*What you are asked to do:* From the listing below, retype exactly the line holding "## On the chip", the line holding "Parts of the", and the lines between them; skip everything else.

++++++++++

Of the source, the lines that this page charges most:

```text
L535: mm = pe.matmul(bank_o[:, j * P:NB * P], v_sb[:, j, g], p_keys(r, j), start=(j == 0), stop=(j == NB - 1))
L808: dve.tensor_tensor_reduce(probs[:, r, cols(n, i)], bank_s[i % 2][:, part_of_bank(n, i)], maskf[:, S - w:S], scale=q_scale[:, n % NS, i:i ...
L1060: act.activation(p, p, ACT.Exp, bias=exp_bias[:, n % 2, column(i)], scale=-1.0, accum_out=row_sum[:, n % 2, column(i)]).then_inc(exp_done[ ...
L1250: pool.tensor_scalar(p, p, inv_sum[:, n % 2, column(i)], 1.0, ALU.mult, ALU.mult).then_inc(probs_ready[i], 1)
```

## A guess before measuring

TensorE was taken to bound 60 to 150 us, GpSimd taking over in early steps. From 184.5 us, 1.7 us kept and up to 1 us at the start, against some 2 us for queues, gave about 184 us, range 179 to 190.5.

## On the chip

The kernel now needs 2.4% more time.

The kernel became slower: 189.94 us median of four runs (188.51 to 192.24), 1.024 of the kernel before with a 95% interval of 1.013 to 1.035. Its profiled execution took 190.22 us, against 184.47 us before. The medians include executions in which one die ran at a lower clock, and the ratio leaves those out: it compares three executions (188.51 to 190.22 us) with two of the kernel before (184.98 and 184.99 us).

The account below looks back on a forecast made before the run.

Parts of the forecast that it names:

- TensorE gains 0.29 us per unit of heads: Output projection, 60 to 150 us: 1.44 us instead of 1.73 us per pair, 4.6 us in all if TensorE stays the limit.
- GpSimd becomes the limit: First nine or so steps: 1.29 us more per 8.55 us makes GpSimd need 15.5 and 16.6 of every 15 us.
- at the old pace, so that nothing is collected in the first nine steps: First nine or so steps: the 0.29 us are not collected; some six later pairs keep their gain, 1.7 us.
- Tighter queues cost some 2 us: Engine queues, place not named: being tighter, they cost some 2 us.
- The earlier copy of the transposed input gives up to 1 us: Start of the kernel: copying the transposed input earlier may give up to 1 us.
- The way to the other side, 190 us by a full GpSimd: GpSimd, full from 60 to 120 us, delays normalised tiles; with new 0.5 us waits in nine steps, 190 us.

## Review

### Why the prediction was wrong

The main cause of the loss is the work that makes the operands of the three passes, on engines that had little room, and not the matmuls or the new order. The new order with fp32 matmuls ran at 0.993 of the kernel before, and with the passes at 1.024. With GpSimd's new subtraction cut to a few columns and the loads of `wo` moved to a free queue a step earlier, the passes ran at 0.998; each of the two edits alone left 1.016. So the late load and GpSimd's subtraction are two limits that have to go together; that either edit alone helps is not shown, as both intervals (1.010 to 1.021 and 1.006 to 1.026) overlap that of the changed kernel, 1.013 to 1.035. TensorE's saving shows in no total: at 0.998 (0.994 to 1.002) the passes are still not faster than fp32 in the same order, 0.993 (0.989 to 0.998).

++++++++++

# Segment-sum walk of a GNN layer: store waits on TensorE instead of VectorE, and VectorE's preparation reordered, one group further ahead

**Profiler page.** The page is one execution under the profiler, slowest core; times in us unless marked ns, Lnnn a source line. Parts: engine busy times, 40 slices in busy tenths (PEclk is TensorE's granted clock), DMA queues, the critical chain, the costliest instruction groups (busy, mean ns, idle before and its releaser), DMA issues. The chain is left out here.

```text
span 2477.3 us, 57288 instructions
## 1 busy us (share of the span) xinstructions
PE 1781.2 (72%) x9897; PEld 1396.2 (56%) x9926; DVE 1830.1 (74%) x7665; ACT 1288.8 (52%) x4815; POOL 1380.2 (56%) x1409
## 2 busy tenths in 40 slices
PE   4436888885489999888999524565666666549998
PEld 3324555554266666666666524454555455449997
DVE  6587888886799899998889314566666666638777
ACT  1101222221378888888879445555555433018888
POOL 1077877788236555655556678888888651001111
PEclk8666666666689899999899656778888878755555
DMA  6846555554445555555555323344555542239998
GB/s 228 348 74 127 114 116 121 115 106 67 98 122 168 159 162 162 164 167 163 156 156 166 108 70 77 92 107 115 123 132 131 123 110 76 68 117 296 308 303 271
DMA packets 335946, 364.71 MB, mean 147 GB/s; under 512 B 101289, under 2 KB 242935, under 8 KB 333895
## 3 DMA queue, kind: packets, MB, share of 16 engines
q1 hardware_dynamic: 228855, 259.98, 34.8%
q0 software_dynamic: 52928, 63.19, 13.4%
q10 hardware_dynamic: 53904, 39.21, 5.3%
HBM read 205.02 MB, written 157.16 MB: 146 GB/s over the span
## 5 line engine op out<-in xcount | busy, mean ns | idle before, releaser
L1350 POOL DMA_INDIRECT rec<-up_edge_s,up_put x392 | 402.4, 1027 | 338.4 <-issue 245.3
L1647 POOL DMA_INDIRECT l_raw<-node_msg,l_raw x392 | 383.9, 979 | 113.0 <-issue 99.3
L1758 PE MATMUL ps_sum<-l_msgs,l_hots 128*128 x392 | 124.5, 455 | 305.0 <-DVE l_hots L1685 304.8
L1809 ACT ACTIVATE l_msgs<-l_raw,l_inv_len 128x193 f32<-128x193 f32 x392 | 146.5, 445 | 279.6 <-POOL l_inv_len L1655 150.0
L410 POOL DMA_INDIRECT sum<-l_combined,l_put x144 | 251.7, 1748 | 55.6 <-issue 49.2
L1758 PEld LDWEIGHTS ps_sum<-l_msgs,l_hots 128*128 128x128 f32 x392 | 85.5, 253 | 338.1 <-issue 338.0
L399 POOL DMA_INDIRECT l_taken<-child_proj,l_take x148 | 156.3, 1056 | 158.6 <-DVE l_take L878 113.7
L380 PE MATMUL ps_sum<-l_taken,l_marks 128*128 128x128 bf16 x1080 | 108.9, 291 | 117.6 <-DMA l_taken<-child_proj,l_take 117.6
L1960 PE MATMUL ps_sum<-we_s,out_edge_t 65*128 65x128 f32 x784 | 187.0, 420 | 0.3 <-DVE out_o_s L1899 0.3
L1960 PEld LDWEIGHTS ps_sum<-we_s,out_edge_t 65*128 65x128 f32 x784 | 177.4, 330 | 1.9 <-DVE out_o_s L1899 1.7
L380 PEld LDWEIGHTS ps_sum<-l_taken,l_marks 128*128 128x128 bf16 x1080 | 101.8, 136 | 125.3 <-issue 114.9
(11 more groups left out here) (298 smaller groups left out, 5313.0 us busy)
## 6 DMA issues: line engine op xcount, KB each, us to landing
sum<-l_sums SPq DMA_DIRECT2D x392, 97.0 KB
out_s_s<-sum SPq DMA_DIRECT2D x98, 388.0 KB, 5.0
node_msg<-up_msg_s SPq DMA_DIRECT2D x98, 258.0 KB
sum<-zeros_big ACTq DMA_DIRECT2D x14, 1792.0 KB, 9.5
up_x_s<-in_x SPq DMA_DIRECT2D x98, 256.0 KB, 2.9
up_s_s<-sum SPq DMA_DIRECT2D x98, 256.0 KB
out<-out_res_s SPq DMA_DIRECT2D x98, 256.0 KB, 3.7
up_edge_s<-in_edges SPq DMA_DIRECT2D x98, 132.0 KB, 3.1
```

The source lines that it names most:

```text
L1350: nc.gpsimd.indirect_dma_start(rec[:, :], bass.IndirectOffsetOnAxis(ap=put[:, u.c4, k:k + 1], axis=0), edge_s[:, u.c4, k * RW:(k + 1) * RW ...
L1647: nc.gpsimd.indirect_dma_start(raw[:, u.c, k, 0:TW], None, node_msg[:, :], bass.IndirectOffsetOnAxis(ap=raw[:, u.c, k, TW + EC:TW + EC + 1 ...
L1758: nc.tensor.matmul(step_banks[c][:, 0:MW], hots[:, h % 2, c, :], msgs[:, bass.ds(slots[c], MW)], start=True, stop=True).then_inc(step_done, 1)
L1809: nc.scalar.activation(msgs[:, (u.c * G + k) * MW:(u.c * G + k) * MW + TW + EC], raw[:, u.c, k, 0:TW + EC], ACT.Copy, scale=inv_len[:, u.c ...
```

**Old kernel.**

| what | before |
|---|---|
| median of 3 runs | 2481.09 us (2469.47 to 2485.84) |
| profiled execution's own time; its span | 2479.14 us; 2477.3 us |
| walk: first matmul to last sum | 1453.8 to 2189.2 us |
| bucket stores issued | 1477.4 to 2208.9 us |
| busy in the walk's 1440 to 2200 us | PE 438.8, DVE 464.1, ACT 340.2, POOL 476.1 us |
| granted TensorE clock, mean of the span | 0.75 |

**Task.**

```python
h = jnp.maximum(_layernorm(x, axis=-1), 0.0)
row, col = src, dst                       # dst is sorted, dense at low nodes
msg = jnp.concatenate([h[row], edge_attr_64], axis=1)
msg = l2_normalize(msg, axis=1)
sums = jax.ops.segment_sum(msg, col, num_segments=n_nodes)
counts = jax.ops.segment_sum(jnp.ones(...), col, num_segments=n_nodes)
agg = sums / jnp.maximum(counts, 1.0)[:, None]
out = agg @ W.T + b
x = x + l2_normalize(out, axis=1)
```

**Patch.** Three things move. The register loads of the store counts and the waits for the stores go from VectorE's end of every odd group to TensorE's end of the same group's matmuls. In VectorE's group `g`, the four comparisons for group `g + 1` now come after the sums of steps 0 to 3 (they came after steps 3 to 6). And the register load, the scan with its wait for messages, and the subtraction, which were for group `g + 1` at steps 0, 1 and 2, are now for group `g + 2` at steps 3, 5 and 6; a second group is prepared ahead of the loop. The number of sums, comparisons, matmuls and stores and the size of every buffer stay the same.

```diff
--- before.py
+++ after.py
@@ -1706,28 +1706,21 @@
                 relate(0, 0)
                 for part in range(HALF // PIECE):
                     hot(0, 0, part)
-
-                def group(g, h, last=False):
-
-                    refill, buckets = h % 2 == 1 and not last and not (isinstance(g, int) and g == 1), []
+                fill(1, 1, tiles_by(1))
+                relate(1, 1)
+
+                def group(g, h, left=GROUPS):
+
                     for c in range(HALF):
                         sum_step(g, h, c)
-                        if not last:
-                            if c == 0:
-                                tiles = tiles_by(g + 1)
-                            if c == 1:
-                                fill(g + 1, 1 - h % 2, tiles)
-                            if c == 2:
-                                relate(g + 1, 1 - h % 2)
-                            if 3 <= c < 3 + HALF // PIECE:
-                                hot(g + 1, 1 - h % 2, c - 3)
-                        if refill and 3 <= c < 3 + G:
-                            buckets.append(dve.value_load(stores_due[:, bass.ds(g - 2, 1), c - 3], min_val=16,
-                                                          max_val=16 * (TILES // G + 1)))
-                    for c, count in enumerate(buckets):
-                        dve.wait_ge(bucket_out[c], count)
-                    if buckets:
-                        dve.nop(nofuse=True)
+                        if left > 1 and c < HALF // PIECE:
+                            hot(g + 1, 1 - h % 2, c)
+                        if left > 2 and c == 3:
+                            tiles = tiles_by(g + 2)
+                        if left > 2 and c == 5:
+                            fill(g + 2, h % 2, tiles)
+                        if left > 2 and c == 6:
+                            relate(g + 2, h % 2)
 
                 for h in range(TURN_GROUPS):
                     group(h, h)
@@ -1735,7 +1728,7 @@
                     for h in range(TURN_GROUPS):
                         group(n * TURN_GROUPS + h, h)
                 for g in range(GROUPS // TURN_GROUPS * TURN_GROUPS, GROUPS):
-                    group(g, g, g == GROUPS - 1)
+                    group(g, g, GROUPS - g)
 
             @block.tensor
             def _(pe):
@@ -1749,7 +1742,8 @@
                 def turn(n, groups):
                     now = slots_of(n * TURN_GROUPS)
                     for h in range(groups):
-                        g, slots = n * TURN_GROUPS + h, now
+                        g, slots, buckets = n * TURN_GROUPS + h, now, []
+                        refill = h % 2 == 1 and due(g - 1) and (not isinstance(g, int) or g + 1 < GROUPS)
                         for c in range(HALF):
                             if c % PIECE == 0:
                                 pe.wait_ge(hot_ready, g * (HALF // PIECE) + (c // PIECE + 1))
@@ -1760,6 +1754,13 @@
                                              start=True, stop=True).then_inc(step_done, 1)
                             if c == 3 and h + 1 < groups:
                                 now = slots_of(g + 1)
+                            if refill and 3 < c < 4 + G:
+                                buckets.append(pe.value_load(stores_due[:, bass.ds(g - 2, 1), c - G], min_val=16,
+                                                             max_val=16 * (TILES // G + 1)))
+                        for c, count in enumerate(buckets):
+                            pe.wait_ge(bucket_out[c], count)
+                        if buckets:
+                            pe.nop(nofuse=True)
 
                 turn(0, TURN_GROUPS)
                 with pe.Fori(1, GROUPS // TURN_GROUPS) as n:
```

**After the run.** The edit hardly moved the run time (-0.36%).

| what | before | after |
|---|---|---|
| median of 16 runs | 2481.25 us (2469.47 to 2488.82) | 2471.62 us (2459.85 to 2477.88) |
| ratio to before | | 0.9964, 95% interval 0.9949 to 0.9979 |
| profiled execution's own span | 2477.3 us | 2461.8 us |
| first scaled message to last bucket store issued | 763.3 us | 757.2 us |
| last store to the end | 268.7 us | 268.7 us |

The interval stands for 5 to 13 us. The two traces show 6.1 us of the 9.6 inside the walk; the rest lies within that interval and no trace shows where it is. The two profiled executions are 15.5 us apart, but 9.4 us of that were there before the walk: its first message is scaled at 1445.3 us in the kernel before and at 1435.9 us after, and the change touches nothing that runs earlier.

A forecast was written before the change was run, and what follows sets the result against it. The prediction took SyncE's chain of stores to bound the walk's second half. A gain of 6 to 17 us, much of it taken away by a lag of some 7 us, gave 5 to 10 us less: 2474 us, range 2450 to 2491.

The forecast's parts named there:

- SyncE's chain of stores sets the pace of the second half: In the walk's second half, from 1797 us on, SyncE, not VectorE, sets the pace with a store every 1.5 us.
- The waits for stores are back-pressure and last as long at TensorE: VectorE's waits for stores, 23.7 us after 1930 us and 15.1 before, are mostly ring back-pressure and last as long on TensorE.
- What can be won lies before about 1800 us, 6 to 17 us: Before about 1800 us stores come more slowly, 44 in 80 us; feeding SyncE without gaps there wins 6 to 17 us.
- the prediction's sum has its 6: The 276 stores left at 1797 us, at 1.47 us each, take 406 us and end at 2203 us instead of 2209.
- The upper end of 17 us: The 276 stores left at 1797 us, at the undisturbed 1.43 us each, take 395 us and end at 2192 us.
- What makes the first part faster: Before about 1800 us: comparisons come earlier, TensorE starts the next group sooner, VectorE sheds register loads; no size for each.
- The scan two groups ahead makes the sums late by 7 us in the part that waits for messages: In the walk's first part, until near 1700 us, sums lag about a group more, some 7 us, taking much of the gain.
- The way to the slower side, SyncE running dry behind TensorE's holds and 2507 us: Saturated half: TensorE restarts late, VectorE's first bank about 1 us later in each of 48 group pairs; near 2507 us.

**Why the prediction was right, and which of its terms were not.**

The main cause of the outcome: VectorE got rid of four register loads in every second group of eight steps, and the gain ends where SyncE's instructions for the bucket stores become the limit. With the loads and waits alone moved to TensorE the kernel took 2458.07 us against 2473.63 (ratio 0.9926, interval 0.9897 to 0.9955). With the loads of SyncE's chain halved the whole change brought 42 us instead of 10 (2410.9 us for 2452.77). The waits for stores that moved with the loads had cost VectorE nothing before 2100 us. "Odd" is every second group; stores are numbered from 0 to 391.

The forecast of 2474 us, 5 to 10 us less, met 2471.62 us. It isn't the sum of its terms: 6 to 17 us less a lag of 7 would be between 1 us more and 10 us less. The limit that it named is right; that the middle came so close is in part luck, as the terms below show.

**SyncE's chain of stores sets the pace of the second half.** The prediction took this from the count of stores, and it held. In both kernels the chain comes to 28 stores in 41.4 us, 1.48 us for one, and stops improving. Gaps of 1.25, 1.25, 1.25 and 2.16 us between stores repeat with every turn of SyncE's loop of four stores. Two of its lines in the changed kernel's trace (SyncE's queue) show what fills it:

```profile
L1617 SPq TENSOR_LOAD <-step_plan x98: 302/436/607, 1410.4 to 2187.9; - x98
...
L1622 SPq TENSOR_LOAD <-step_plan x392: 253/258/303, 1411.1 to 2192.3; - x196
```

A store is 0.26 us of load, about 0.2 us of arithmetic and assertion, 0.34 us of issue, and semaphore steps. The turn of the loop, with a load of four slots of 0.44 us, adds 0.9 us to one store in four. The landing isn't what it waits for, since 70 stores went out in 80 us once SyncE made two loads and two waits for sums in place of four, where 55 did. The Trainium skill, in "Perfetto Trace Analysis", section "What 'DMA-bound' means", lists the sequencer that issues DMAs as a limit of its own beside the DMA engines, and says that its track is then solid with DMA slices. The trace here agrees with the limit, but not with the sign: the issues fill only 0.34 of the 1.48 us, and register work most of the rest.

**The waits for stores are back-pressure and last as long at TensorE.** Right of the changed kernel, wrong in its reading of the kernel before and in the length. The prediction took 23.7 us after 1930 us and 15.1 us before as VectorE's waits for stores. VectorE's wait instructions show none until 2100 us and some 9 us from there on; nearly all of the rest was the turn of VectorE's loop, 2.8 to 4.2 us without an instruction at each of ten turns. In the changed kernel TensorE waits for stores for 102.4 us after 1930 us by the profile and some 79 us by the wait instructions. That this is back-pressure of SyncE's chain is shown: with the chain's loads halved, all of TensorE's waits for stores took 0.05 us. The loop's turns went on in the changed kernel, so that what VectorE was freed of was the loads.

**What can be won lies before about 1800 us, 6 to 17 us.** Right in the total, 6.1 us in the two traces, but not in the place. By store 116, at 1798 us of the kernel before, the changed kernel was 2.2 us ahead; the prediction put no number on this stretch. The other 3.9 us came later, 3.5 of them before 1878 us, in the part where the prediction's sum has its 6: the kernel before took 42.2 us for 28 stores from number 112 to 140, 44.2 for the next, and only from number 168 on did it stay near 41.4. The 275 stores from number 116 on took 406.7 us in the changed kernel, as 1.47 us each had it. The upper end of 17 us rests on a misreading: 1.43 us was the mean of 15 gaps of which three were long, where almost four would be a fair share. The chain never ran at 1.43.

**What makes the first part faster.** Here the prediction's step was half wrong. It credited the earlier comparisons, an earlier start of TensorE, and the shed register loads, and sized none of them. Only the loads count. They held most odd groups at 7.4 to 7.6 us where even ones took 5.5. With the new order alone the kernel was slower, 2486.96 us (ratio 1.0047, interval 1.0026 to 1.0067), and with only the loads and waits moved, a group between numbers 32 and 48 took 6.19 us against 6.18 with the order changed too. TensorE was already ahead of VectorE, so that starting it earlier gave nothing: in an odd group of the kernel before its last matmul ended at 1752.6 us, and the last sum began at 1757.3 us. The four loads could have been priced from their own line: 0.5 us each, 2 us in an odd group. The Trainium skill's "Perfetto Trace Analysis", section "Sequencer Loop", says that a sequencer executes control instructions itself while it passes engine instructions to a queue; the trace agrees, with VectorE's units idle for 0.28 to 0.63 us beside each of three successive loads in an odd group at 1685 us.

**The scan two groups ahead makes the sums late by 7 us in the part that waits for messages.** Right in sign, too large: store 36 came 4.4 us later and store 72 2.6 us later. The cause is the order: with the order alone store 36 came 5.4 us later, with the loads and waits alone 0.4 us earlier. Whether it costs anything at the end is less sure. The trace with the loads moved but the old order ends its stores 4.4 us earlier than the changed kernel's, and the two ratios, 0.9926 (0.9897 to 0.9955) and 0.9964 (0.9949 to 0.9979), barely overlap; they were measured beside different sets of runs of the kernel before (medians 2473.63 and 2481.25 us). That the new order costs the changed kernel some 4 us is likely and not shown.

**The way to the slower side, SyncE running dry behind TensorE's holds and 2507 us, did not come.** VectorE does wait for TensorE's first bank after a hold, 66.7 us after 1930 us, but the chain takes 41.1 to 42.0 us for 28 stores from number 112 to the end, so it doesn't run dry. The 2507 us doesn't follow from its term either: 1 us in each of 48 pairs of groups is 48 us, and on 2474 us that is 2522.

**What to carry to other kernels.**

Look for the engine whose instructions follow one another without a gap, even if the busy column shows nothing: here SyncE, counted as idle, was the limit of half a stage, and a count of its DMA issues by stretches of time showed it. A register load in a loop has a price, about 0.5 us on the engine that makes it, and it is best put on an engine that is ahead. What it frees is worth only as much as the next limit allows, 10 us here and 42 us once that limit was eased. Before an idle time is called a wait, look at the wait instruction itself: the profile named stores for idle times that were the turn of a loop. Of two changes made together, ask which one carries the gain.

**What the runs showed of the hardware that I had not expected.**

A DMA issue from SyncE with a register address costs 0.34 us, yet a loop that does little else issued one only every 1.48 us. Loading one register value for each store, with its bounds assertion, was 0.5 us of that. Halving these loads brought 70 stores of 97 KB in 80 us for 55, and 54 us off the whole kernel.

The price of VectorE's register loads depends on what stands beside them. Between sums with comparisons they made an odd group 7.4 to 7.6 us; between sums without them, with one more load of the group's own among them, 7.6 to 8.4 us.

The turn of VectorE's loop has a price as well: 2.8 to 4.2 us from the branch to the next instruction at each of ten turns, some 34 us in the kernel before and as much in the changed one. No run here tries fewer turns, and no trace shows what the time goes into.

++++++++++

*Finished exercise:*
## On the chip

The kernel now needs 2.4% more time.

The kernel became slower: 189.94 us median of four runs (188.51 to 192.24), 1.024 of the kernel before with a 95% interval of 1.013 to 1.035. Its profiled execution took 190.22 us, against 184.47 us before. The medians include executions in which one die ran at a lower clock, and the ratio leaves those out: it compares three executions (188.51 to 190.22 us) with two of the kernel before (184.98 and 184.99 us).

The account below looks back on a forecast made before the run.

Parts of the forecast that it names:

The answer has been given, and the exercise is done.